Ostatnio na parapetówce u moich znajomych poznałam Patryka, który od czterech miesięcy pracuje na stanowisku pracownika magazynu, pracownik magazynu Tarnów. O osobach pracujących w magazynie zawsze myślałam jak o ludziach innego pokroju – mało sympatycznych mięśniakach, którzy nie potrafią robić nic innego, jak pracować siłą swoich mięśni. Dopiero gdy poznałam Patryka okazało się, w jak wielkim błędzie żyłam i jak niesprawiedliwie oceniałam innych. Jako córka lekarzy mam pewną, mało sympatyczną tendencję do oceniania ludzi na podstawie tego, co robią, i traktowania ich gorzej ze względu na to kim są. Wiem, że jest to moja ogromna wada, nad którą staram się pracować, jednak nie zawsze do końca mi to wychodzi.

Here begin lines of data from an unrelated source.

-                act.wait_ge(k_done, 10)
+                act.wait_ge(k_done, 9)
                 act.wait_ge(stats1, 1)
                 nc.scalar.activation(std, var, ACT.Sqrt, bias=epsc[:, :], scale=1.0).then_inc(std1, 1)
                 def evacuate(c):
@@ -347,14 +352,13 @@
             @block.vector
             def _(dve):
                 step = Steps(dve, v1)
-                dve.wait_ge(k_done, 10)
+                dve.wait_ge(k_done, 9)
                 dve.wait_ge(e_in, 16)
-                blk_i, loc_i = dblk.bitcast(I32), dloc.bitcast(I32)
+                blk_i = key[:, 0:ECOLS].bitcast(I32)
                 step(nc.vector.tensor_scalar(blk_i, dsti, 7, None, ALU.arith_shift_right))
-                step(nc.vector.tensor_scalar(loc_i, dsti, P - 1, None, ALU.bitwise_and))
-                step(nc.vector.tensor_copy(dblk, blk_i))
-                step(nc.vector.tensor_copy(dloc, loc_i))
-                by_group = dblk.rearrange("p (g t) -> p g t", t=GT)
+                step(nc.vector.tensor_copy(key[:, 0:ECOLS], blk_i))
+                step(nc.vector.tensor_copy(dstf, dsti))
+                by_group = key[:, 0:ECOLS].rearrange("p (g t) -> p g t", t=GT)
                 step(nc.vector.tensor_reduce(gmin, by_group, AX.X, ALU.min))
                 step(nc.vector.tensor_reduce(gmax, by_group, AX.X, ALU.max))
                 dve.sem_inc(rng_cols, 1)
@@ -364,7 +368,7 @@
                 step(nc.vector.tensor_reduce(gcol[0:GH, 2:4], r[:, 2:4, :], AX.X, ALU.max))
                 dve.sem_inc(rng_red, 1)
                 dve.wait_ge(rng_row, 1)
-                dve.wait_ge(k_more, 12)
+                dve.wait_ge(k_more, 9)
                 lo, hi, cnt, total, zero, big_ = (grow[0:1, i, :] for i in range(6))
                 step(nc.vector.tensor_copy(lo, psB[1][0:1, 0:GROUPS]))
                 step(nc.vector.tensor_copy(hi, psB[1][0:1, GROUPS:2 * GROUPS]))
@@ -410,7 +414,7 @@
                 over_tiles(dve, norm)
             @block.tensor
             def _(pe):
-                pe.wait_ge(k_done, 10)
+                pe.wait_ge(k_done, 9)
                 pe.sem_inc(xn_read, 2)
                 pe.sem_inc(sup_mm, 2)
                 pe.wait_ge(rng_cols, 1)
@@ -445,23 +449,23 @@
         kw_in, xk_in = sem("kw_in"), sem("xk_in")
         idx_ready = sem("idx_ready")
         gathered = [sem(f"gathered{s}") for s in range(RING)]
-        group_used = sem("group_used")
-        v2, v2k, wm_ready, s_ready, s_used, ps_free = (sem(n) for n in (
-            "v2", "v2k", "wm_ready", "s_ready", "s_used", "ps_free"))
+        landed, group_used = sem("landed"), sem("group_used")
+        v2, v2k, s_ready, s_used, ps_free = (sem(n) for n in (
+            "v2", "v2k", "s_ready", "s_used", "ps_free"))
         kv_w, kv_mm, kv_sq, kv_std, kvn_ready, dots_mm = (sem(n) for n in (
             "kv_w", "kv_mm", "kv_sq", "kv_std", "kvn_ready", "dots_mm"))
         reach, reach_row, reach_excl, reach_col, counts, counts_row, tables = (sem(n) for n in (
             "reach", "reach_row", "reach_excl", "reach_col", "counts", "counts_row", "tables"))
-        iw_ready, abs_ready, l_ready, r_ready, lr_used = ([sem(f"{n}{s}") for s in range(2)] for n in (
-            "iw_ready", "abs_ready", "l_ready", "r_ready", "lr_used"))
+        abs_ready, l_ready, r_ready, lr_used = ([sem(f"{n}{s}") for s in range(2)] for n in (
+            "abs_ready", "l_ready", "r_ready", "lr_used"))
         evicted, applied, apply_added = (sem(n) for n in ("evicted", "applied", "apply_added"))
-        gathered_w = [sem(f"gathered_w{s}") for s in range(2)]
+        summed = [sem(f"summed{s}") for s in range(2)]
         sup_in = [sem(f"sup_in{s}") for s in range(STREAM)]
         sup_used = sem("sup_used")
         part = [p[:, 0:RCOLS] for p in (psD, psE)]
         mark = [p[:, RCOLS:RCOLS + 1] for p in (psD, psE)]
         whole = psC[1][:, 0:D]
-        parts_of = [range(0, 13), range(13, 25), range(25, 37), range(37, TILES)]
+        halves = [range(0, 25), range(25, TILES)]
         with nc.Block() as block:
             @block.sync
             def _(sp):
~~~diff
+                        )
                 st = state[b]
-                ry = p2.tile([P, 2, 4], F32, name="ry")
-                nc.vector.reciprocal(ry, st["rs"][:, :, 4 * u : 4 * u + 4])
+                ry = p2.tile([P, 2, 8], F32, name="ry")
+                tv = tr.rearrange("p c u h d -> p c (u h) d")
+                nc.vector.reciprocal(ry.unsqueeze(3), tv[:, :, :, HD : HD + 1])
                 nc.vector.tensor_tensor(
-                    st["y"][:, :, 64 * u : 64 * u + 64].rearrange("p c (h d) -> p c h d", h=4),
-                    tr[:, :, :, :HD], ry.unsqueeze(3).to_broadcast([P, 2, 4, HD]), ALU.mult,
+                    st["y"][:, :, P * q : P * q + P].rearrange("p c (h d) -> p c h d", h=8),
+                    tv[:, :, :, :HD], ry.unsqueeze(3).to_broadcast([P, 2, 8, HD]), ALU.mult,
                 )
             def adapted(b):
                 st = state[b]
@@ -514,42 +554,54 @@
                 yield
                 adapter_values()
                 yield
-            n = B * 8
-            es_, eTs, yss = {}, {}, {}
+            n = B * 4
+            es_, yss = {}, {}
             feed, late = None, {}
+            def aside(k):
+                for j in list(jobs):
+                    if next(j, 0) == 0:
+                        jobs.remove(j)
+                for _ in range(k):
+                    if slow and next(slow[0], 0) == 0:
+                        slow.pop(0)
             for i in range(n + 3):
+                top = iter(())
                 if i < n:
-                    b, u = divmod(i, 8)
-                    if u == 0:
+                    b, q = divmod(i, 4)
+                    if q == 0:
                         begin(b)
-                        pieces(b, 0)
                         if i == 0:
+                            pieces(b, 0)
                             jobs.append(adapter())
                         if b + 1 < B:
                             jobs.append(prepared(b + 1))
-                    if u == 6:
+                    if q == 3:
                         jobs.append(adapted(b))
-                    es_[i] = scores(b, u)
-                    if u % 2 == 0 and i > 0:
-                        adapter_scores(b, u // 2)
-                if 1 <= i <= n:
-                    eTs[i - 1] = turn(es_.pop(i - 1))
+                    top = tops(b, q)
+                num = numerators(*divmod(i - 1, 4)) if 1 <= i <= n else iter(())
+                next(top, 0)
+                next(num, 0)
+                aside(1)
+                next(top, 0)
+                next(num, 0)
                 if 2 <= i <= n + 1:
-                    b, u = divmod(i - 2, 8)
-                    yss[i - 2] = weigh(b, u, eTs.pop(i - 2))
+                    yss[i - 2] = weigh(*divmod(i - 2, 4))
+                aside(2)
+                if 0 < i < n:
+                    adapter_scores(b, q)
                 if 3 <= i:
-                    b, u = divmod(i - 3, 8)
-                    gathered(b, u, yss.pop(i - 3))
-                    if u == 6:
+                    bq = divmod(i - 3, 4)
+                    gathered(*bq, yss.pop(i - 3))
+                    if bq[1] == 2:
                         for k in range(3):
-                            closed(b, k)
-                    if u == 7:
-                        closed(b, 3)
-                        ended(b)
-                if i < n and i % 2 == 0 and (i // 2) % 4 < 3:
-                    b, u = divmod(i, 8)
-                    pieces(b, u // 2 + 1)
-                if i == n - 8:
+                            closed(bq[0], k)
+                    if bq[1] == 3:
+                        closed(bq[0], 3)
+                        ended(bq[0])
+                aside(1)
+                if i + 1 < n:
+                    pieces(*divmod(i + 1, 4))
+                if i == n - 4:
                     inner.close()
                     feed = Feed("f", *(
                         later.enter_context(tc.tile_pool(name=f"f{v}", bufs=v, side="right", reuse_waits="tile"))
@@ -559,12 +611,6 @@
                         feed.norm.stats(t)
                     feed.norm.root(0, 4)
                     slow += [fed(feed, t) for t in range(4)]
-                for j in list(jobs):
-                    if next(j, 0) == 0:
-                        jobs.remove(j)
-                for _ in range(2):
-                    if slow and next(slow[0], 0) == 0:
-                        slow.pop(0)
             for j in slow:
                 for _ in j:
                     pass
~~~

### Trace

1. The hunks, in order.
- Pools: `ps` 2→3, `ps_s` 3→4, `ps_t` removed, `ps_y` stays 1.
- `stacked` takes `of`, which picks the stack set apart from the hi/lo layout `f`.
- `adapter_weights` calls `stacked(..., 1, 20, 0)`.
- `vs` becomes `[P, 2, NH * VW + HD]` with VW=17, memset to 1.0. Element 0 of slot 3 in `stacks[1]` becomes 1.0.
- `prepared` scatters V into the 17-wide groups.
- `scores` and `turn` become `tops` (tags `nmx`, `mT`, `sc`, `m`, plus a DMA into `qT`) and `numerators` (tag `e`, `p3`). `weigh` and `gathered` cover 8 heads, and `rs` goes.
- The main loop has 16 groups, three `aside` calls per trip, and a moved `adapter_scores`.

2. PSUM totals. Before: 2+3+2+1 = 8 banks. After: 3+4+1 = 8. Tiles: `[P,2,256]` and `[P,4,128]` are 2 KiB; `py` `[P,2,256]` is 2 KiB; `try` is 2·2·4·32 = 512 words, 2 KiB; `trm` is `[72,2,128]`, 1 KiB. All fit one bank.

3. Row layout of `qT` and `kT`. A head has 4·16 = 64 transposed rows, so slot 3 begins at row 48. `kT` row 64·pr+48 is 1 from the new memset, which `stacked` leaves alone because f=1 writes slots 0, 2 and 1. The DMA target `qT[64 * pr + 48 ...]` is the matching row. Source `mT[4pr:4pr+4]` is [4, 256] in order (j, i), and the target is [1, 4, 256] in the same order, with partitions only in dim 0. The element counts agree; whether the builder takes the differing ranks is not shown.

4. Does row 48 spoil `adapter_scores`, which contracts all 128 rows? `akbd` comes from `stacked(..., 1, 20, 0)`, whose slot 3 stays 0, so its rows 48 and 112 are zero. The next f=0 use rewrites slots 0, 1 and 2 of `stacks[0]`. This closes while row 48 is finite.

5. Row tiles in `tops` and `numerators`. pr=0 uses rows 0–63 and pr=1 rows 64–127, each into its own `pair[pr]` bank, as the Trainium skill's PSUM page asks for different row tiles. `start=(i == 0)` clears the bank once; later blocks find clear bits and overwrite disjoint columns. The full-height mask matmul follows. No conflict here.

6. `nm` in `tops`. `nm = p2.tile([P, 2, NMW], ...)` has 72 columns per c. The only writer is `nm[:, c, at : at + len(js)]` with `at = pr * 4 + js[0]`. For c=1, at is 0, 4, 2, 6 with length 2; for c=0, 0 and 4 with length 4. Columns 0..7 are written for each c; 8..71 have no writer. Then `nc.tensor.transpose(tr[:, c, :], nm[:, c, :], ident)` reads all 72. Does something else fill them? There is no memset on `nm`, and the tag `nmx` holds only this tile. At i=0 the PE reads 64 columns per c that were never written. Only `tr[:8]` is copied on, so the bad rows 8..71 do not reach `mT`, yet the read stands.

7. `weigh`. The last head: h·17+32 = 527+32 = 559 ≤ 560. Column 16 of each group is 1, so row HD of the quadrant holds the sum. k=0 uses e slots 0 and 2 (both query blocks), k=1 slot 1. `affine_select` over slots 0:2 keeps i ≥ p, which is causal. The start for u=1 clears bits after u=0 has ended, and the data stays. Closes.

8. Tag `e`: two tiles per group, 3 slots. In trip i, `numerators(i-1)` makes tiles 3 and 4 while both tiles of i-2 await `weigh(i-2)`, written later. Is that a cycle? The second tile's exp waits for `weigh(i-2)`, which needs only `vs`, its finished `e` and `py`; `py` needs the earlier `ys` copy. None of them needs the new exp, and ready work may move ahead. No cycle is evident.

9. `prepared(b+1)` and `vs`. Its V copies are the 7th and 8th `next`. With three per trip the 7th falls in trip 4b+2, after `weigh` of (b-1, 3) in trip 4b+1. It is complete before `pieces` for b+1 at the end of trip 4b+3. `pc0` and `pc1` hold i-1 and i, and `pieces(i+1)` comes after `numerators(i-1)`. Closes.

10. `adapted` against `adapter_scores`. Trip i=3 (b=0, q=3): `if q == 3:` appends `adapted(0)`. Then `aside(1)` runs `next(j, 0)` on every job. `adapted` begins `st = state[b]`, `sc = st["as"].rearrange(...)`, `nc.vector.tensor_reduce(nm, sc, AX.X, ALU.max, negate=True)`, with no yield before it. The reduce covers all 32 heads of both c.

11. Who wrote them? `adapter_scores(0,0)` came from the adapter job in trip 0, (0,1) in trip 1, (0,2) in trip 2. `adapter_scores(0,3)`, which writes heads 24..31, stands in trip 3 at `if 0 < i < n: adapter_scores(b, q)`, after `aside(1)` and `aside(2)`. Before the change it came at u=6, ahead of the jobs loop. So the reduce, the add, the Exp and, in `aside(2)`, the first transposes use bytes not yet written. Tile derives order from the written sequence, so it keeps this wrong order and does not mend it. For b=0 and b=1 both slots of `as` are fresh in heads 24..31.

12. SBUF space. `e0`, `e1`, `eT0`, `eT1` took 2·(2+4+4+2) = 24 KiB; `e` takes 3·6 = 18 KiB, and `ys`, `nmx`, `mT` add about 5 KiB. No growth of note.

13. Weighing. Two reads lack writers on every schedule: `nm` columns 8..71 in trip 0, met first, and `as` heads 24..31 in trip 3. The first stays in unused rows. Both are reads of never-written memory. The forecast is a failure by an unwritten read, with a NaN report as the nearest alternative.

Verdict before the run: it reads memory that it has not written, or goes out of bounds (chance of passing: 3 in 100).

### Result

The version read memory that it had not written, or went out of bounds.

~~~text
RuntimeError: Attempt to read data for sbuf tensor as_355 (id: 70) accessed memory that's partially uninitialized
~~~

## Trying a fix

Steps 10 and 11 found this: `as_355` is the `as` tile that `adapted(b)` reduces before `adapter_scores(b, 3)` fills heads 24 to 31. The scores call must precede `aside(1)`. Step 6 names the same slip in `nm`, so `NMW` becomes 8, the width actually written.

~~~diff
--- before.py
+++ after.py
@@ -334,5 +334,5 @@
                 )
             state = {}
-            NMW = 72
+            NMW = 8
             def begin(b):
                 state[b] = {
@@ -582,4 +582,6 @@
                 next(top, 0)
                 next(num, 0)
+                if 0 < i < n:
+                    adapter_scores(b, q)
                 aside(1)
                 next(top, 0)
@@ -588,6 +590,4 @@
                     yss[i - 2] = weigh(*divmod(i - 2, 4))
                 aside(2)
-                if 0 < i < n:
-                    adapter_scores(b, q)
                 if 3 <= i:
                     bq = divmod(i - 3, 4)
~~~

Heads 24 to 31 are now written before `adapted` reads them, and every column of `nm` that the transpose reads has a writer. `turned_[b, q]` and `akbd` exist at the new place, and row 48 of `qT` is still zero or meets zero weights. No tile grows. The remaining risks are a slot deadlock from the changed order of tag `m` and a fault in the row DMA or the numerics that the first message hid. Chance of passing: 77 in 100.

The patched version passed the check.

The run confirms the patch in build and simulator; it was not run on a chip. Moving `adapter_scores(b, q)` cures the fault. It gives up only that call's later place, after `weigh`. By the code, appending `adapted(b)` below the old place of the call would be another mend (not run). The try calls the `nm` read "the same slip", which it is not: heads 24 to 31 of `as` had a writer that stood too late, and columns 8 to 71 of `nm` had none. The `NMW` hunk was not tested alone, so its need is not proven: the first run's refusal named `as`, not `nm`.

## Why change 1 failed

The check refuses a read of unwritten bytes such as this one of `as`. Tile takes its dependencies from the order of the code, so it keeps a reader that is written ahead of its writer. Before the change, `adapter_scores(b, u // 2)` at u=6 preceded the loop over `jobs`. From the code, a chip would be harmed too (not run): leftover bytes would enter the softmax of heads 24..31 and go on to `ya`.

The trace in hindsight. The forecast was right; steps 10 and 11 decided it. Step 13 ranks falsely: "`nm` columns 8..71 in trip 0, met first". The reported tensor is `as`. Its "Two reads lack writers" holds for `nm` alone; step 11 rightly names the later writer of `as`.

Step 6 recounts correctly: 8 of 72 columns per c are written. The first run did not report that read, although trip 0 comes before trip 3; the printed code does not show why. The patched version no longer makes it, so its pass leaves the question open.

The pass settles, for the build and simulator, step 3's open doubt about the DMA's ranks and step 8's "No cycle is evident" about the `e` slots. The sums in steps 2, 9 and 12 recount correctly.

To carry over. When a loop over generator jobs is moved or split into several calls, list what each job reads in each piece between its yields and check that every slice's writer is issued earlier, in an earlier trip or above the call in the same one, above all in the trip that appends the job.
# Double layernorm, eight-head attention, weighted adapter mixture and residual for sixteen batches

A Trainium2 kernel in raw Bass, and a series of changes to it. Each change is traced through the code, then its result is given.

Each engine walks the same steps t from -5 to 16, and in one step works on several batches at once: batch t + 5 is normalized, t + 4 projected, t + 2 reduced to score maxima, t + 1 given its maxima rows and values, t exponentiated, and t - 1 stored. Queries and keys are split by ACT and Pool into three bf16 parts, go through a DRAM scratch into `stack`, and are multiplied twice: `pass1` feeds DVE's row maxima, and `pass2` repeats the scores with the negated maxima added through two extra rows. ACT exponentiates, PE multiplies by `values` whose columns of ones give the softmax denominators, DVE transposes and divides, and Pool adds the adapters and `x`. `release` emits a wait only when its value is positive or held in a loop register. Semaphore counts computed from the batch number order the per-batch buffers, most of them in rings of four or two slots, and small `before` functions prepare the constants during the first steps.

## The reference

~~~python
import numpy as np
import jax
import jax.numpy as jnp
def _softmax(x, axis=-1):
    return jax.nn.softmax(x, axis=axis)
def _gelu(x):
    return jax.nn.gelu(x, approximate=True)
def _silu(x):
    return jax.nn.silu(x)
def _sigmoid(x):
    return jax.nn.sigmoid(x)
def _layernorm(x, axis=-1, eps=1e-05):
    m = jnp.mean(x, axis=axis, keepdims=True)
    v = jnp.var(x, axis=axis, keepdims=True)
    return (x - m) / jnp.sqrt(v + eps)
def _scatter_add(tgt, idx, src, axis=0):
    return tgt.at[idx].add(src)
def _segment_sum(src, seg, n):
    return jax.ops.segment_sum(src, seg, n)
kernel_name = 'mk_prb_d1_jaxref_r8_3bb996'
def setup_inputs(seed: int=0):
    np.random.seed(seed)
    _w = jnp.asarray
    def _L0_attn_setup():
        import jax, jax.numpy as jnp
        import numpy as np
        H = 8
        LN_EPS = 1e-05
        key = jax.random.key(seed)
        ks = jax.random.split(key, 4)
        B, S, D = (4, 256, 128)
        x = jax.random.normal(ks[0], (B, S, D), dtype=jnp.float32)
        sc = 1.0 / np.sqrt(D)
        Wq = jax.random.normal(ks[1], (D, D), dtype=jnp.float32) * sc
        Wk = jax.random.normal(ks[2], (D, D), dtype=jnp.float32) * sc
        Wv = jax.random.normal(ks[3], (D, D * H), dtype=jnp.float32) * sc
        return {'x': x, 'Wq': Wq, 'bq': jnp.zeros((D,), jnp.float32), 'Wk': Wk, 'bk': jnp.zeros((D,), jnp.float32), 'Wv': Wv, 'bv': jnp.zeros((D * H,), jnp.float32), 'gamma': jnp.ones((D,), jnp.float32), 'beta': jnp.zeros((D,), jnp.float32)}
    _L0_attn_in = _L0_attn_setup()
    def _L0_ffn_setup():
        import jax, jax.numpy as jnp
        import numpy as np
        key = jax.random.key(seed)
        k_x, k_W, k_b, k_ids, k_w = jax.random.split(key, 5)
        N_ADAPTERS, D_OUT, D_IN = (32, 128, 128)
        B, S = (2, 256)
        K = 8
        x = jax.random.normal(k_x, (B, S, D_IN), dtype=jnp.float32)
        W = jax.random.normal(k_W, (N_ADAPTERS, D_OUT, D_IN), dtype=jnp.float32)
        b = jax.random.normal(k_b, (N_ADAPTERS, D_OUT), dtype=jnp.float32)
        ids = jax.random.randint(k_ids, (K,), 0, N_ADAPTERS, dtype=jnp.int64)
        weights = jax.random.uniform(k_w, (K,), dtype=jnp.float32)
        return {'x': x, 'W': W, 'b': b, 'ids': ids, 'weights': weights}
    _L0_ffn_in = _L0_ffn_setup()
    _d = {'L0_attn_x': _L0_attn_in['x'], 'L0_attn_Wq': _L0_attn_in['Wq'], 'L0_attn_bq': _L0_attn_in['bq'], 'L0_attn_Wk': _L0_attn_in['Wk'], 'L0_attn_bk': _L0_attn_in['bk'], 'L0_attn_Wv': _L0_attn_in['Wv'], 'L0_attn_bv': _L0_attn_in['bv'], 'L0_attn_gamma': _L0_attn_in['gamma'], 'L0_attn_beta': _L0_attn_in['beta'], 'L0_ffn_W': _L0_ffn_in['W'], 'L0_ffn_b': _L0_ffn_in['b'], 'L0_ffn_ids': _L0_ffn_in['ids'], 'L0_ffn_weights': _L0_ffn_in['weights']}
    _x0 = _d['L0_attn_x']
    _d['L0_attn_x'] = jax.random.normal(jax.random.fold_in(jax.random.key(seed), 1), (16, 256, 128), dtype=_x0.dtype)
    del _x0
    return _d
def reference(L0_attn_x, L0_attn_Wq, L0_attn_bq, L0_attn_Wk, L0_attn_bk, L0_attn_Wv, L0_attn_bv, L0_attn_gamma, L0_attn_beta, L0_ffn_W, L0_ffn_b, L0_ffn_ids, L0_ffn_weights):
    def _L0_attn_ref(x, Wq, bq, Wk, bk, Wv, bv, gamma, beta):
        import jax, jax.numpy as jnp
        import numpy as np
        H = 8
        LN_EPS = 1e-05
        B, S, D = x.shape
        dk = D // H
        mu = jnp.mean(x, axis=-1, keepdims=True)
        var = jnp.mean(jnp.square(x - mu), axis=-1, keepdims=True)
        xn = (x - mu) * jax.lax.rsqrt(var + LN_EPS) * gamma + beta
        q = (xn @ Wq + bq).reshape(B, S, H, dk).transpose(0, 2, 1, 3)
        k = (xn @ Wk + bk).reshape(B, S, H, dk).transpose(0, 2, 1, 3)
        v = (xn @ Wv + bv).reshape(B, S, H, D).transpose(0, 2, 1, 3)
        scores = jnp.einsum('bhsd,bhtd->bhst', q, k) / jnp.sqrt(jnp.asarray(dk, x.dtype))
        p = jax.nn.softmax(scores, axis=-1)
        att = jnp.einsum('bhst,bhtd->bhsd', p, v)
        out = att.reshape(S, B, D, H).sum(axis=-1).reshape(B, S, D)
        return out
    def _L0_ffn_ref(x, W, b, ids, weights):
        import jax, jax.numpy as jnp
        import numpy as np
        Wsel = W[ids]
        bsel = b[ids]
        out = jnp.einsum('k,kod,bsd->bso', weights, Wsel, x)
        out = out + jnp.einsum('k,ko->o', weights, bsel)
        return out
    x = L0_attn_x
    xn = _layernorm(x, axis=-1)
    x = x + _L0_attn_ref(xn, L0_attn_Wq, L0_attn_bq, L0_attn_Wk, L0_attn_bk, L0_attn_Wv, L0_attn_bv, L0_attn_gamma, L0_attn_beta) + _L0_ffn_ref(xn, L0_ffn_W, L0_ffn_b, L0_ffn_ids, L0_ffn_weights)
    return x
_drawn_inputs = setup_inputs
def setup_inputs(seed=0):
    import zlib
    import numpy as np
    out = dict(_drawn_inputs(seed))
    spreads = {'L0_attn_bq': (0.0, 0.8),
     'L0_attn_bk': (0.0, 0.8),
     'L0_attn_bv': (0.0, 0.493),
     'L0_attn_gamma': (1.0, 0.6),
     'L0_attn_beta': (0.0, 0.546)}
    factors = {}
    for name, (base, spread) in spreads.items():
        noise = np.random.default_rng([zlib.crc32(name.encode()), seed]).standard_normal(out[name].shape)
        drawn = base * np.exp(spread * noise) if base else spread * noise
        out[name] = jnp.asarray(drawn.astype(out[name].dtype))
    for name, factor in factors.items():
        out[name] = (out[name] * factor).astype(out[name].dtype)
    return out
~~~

Wracając do Patryka, okazało się, że Patryk jest bardzo ambitnym młodym człowiekiem, który studiując zaocznie informatykę, musi samodzielnie utrzymywać się na studiach i opłacać czesne, ponieważ jego rodziców nie stać na dużą pomoc finansową. Nie mając innego wyboru Patryk musiał podjąć pracę, a los chciał, że trafiło akurat na pracownika magazynu.
Przyznam, że postawa i mądrość Patryka zrobiły na mnie ogromne wrażenie, tak ogromne, że zapragnęłam na dłużej zaprzyjaźnić się z Patrykiem. Wiedziałam, że jest bardzo wartościowym człowiekiem, a jego przypadek nauczył mnie, że nie ma co oceniać po pozorach i na podstawie nieaktualnych przekonań.